How much attention do you need, really? Experiments in O(1) latent reasoning

2 orderone_ai 1 7/13/2025, 4:51:00 PM notion.so ↗

Comments (1)

orderone_ai · 4h ago
Hello, fellow kids!

I want to share what I've been working on the last few weeks: O(1) inference across whole tasks through direct vector transformation. A few facts upfront to give you an idea of how it goes:

1. Implemented as part of a PoC of what I call the Promptable General Classifier (a classifier which can be prompted for general tasks, including (some, limited) reasoning tasks, and has inference-time hot swappable vocabulary/classes), and the 1.09B implementation:

    1. Runs 93x faster than Zephyr 7B (and this is being generous to Zephyr, as I had to add post-processing to extract labels from malformed LLM output, and I didn't count the time necessary to complete this post processing in the Zephyr's benchmarks

    2. Matches Zephyr 7B's batched accuracy across 13 tasks at 77.7% (the unbatched run with Zephyr gets one more correct, so it's 80%. The DSRU is much more deterministic, and it receives no accuracy boost from running unbatched). Note that I did prompt engineering on 2-3 of these to help the DSRU. The prompt engineering seemed to have no impact on Zephyr’s performance, which I’m assuming is due to its robustness as a professionally built LLM rather than a PoC of a new architecture made by a lone amateur researcher

    3. ~19x faster latency than Zephyr 7B
2. Separately trained on entailment tasks, and scored 80% (~2.66x better than chance) on a 3-label text entailment task (entails, contradicts, neutral), and 50% on a 3-label multiple choices entailment task ('1', '2', '3') - notes in the white paper on why the difference

3. The core model has an inference time at 1.09B of around 1ms per batch, but this is purely in post-attention latent space. This model has generalization capabilities, but lacks the full flexibility of an LLM. In exchange for giving that up, it gains extreme inference speeds, determinism, and extremely straightforward training with smooth loss landscapes. I was a bit hesitant to put this out so early, kept thinking about edge cases, ways I could add just a bit more rigor, etc, but I decided the perfect was the enemy of the good, and put together this white paper over the course of a couple of weekends with some midweek refinements.

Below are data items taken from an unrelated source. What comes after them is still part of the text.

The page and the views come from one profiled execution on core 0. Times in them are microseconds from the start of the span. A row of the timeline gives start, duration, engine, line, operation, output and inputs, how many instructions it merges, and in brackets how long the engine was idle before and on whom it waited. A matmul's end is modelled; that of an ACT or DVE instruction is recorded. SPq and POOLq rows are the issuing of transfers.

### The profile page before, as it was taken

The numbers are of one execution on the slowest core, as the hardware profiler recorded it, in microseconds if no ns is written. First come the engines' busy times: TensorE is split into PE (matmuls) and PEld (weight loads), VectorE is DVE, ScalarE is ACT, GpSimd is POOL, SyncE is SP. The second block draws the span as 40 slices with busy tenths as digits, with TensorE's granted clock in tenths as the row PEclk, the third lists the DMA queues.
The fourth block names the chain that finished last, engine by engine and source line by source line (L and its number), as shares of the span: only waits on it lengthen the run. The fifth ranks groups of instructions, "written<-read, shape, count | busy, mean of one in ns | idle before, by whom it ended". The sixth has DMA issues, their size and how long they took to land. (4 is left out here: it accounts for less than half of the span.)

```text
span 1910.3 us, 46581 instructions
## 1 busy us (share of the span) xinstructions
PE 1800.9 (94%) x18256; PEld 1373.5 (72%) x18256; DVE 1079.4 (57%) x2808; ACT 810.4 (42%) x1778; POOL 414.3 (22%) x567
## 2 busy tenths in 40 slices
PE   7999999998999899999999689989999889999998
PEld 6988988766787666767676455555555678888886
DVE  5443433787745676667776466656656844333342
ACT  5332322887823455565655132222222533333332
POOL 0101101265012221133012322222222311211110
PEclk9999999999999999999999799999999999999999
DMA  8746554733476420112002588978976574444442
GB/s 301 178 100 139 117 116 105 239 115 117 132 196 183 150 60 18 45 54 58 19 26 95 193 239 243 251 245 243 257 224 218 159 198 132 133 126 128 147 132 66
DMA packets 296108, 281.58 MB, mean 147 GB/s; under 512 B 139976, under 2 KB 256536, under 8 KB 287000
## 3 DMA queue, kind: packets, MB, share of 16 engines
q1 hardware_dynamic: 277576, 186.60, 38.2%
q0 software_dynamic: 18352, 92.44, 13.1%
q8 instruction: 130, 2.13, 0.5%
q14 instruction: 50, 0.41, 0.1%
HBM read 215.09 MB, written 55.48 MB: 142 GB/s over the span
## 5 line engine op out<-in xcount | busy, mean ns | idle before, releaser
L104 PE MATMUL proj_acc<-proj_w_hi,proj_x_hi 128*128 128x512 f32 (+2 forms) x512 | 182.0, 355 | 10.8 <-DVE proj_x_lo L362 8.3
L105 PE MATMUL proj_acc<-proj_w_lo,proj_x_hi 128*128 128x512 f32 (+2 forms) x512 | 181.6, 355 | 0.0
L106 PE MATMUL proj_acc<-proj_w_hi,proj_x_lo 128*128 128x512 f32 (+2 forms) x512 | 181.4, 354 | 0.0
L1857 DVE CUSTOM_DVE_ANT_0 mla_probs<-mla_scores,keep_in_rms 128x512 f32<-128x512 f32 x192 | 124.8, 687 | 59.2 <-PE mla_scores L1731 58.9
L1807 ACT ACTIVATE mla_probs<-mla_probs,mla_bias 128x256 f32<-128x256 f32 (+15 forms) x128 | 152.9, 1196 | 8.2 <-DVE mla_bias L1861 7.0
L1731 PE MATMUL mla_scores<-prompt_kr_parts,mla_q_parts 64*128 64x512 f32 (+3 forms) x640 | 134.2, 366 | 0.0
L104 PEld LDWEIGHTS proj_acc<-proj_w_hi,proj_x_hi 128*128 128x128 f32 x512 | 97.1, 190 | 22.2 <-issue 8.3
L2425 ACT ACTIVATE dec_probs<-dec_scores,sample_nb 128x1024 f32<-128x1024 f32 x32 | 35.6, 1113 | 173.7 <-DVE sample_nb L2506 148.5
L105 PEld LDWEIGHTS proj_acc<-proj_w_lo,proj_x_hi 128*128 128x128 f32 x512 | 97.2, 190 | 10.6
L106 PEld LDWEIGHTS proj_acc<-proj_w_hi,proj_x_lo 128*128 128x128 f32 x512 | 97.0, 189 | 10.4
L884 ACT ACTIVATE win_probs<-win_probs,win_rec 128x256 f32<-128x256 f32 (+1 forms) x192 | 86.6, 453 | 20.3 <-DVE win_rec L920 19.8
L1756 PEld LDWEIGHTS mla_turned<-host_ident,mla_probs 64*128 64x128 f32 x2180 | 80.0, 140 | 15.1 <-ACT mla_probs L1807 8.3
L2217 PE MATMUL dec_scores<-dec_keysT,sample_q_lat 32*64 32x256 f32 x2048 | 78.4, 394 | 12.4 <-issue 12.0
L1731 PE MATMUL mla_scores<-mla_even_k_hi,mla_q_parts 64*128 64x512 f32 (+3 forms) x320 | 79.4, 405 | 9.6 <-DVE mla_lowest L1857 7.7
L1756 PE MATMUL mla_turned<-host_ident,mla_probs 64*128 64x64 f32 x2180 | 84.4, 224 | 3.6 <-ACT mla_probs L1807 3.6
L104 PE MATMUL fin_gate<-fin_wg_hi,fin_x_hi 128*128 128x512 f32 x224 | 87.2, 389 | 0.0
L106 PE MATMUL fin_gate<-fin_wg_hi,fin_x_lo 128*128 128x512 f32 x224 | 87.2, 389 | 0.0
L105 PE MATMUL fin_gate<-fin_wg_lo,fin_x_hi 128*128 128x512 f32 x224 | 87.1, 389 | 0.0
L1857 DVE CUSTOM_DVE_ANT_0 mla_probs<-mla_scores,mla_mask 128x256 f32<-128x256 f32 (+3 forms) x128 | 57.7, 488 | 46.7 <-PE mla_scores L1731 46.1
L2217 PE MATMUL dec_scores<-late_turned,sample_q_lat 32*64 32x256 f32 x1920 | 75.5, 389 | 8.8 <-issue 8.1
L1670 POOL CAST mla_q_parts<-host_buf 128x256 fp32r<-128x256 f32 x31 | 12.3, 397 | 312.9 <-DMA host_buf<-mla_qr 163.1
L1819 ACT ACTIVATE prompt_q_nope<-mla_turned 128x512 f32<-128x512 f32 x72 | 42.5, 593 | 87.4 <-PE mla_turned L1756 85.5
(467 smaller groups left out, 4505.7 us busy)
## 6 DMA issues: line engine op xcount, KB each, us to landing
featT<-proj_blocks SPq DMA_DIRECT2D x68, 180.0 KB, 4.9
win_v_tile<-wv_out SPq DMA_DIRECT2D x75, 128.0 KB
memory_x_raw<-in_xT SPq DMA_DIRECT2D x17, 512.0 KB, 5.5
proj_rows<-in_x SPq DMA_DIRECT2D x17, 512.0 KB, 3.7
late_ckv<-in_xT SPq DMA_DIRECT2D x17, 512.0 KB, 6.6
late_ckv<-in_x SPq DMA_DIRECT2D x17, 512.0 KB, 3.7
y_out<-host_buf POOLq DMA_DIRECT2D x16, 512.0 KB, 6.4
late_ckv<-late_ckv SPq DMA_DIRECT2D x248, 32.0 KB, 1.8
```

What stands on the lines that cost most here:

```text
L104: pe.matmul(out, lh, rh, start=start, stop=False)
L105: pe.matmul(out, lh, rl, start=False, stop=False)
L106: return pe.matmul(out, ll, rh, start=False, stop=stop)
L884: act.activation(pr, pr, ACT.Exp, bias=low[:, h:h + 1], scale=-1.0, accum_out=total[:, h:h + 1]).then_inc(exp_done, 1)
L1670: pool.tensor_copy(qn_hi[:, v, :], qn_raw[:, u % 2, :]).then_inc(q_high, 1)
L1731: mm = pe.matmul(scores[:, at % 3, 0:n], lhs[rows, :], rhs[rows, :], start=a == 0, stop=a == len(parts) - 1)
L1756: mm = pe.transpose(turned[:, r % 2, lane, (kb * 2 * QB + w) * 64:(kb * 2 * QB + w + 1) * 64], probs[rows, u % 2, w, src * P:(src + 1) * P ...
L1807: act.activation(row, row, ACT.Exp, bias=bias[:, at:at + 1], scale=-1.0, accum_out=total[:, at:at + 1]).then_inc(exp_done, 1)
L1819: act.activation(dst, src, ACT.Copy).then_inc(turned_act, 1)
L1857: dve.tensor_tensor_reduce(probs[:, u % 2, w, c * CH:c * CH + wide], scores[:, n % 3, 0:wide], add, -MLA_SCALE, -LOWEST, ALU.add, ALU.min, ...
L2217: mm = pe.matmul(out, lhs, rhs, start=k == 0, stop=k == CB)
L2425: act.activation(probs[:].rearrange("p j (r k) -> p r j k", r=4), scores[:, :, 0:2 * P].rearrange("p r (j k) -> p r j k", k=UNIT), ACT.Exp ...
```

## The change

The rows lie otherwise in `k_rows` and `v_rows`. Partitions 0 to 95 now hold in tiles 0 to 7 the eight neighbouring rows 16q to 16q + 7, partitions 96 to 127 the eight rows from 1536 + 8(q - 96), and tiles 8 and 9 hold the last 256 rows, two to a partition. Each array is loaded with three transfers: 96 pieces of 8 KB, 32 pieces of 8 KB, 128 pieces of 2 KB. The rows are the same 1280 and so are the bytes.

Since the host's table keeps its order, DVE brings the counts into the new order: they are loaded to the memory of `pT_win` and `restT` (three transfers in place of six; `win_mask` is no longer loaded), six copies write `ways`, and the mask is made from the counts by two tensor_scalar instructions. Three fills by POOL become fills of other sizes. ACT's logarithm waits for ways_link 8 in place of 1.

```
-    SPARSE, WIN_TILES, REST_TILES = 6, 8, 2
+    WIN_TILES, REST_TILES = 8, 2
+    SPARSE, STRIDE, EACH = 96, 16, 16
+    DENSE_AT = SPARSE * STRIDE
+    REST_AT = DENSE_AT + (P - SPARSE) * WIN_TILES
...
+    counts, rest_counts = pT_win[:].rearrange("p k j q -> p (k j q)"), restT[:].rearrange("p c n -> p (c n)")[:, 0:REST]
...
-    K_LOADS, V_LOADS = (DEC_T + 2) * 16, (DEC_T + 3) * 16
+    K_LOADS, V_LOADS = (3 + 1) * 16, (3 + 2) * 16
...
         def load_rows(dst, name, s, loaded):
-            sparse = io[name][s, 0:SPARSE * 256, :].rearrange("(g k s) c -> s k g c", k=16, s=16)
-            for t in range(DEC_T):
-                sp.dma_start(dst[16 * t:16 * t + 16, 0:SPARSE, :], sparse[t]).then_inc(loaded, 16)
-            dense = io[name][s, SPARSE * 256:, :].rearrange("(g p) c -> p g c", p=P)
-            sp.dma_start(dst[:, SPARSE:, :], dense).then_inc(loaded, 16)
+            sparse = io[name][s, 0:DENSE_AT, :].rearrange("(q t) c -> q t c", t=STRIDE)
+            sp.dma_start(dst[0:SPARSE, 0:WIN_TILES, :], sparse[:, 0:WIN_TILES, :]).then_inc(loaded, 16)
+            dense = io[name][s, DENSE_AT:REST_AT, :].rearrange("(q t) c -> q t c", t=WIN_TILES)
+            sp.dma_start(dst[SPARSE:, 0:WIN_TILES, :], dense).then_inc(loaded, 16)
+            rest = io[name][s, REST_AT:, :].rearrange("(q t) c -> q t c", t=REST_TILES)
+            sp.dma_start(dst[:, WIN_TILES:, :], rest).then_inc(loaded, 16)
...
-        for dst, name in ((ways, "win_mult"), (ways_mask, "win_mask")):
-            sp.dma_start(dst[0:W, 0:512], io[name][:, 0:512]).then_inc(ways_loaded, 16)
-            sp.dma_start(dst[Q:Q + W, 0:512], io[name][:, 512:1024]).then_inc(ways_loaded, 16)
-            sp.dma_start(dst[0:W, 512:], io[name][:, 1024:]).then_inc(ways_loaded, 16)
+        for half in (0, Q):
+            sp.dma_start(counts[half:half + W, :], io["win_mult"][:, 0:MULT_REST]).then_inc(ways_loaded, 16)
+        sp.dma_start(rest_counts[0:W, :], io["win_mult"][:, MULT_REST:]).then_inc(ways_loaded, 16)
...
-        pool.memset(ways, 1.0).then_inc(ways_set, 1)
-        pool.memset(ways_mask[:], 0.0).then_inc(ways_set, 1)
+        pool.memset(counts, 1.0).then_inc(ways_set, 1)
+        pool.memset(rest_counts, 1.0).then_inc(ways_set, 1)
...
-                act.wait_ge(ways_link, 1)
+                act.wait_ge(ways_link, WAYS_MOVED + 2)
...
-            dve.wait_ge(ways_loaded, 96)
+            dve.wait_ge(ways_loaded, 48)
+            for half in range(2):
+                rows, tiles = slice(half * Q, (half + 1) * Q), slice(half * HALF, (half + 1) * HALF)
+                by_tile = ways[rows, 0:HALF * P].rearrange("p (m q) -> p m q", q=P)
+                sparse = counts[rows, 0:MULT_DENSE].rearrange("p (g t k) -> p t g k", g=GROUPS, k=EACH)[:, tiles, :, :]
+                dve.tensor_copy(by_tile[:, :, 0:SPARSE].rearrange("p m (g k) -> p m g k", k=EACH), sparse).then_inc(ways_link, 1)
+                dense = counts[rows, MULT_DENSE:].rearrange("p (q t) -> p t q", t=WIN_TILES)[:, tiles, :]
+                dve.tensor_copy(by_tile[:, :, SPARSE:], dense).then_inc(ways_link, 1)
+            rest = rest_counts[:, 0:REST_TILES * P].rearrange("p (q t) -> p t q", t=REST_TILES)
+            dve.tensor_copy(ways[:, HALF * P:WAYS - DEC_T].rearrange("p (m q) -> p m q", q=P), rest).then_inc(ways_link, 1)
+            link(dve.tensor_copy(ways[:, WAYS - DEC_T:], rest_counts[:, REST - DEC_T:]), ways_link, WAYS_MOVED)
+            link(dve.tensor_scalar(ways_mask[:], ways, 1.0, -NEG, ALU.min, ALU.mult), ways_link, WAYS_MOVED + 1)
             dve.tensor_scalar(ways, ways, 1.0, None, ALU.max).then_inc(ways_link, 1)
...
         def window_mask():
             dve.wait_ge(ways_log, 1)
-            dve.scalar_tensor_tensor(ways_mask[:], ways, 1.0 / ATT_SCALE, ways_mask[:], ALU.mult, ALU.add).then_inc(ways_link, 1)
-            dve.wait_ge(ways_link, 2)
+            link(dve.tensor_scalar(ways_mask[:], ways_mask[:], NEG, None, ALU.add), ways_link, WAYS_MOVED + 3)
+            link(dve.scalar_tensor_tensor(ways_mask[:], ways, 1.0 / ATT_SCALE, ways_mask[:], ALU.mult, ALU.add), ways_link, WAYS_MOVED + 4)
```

I'll be releasing a full reference implementation of the training pipeline that can run on midrange consumer hardware with default settings on github in…I’m thinking 4 weeks, probably, depending on how busy I end up being - doing this with a day job has been...a lot, to say the least.

I’d release it now, but frankly, it’s an embarrassing ball of mud that I hacked my way do haphazardly while chasing positive signal. Now that I’ve gotten this far, I can implement it more thoughtfully - and try a new specific model architecture that I think will work a lot better for a lot of comparative reasoning tasks.

It is patent pending, but I'm permitting personal experimentation and thesis work without restriction. This includes grad students using it for their degrees! You can share results and discuss your work, but distribution of trained models or derivatives is not permitted. For funded research, institutional use, or anything commercial, usage is not permitted for now.

I hope you all find it interesting!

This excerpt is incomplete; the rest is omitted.